Sponsor's own description
This study seeks to assess the usefulness of Parent-Child Care (PC-CARE), a brief behavioral intervention for children with difficult behaviors. It will test whether PC-CARE can help families who talk to their pediatricians about behavior problems by improving parent-child relationships, decreasing disruptive behaviors, and improving parents' knowledge and use of effective parenting strategies. Pediatricians who observe or are told their 2-10-year-old patients have difficult behaviors, such as aggression, disobedience, tantrums, trouble focusing, and/or angry and irritable behaviors, will refer patients to this study. At a first assessment, parents will complete questionnaires about the child's behaviors, parents and children will participate in a 12-minute play observation, and children will have their heart rate and blood flow measured during a 6-minute play observation. After this assessment, families will be randomly assigned either to begin PC-CARE right away or to wait about two months to begin PC-CARE. Those who begin right away will attend weekly one-hour appointments for six weeks. During appointments, parents and children report on difficult behaviors from the week, learn new positive communication, regulation, and behavior management skills, are observed during a 4-minute play observation, are coached to use the skills (i.e., have the therapist tell the parent how to use skills while interacting with the child), and discuss how to incorporate these skills at home. Parents and children are also asked to play together for five minutes daily at home. At the end of the six weeks, parents and children will complete the same assessments they did at the beginning.

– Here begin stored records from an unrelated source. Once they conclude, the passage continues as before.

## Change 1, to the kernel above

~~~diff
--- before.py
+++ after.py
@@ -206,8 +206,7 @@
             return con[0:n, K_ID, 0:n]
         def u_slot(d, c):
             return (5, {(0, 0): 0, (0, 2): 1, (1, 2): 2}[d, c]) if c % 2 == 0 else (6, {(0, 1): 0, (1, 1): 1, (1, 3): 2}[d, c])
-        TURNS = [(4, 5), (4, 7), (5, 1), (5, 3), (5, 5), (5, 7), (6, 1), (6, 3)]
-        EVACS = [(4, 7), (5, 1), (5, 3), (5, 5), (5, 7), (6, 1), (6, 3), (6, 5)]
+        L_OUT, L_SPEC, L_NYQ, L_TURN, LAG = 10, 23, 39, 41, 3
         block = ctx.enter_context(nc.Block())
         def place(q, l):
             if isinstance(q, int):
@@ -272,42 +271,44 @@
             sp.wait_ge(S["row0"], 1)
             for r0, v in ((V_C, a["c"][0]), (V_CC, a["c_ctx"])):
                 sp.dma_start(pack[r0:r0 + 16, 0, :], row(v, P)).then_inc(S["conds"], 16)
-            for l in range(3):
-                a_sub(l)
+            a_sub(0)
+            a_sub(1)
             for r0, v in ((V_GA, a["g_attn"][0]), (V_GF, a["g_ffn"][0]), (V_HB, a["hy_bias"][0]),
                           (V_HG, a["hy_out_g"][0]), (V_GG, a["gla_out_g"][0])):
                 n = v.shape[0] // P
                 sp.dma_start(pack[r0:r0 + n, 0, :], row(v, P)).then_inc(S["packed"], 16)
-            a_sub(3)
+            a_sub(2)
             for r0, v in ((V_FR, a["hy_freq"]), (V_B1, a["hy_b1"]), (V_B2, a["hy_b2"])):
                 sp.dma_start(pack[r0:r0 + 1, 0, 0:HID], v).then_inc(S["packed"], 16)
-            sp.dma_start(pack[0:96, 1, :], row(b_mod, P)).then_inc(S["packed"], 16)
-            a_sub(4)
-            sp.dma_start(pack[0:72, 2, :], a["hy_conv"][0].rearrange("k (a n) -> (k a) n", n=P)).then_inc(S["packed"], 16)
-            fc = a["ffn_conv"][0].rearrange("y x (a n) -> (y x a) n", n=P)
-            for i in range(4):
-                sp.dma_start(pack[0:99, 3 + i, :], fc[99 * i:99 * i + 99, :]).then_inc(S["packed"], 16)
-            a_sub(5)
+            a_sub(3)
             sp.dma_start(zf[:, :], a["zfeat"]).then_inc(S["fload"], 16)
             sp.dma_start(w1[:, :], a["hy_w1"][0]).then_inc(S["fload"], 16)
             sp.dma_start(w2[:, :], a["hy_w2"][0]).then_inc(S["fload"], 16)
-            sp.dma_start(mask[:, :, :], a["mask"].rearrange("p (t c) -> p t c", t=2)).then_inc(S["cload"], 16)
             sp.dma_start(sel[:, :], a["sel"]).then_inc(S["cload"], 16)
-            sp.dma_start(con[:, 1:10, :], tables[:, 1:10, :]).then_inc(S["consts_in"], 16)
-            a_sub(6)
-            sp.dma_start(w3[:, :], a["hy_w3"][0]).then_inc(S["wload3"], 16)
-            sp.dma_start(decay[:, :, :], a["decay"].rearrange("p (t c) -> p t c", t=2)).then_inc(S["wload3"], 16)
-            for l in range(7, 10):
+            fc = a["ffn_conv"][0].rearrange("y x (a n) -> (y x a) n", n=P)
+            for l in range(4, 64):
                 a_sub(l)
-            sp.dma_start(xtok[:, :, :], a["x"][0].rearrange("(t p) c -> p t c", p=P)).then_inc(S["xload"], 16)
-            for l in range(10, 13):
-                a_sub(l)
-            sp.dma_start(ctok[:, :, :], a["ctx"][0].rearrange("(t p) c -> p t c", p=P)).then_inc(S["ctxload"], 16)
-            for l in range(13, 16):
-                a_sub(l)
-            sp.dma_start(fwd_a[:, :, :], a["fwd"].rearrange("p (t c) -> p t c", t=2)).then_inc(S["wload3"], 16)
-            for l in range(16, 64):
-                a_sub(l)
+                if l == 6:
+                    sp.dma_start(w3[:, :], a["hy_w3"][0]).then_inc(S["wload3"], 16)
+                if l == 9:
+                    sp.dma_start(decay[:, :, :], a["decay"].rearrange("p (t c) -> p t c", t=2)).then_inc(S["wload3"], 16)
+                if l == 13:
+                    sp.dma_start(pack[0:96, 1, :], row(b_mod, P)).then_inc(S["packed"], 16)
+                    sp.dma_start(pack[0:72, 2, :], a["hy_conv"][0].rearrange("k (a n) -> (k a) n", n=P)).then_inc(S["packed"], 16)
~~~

Those who wait to begin PC-CARE will be asked to complete the same questionnaires and observations again before beginning PC-CARE. They will then receive the same treatment as families who began PC-CARE right away. All families will be called one- and six- months after ending PC-CARE to complete a brief questionnaire about the child's behaviors. Main study hypotheses include: 1. Parents' positive communication with children will improve with PC-CARE 2. Parents will report less parenting stress after PC-CARE 3. Parents will report fewer child behavior problems after PC-CARE 4. Children will show lower stress reactivity (heart rate and blood flow) after PC-CARE 5. Parents will report similar levels of child behavior problems one- and six-months after completing PC-CARE
Publications & conference data
No peer-reviewed publications indexed yet for this trial. Completed trials usually publish results within 12-18 months.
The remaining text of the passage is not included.